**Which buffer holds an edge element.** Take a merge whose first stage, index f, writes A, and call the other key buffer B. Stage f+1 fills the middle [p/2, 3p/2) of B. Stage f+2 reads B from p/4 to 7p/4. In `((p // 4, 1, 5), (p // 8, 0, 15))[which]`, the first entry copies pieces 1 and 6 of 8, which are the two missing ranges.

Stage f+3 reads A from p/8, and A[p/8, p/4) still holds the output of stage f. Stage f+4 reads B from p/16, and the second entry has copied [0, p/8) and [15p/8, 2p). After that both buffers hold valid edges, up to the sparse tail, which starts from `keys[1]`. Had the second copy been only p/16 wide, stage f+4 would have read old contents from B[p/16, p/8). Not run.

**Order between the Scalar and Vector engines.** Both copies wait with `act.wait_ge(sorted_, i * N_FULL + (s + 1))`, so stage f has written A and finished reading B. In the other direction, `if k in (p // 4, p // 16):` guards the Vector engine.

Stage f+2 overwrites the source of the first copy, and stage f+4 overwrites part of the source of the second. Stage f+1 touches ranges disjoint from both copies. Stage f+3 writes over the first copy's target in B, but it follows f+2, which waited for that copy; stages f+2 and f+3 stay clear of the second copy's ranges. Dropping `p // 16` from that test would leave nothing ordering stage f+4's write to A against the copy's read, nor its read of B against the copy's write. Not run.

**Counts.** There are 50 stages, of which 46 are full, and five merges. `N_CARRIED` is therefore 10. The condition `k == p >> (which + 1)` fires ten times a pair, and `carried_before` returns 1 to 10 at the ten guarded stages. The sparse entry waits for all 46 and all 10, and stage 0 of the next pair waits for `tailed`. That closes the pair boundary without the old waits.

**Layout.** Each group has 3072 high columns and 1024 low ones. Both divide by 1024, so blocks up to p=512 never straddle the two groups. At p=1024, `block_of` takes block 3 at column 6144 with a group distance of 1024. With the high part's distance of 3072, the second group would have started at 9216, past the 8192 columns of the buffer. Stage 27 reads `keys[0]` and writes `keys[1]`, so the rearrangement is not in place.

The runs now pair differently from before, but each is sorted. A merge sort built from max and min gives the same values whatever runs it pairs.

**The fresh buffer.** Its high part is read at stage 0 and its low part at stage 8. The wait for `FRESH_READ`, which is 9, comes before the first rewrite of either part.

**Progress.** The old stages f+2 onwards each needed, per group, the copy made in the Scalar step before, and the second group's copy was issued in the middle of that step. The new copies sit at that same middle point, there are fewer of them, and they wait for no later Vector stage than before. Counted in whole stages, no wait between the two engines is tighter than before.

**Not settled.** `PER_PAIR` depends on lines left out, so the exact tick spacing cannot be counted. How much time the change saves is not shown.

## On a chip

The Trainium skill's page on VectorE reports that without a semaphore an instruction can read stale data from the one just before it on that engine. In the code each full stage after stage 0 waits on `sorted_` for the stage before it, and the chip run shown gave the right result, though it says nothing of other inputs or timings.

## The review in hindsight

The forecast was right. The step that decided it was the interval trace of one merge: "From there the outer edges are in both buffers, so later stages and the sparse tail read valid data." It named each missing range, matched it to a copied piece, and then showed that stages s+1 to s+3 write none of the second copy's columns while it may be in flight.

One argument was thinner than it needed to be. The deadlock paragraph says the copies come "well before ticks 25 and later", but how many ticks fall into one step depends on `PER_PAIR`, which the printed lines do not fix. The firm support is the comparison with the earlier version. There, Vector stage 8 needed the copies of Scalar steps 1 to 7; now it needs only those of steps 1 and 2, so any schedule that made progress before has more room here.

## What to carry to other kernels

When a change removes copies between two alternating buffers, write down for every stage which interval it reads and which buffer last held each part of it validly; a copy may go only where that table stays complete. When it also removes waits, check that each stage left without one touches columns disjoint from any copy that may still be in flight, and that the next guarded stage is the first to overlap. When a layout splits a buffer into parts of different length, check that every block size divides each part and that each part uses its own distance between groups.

⁂

Task instructions
Scan the records above. Return every line with "chip" in it.

Solution to this problem
## On a chip
The Trainium skill's page on VectorE reports that without a semaphore an instruction can read stale data from the one just before it on that engine. In the code each full stage after stage 0 waits on `sorted_` for the stage before it, and the chip run shown gave the right result, though it says nothing of other inputs or timings.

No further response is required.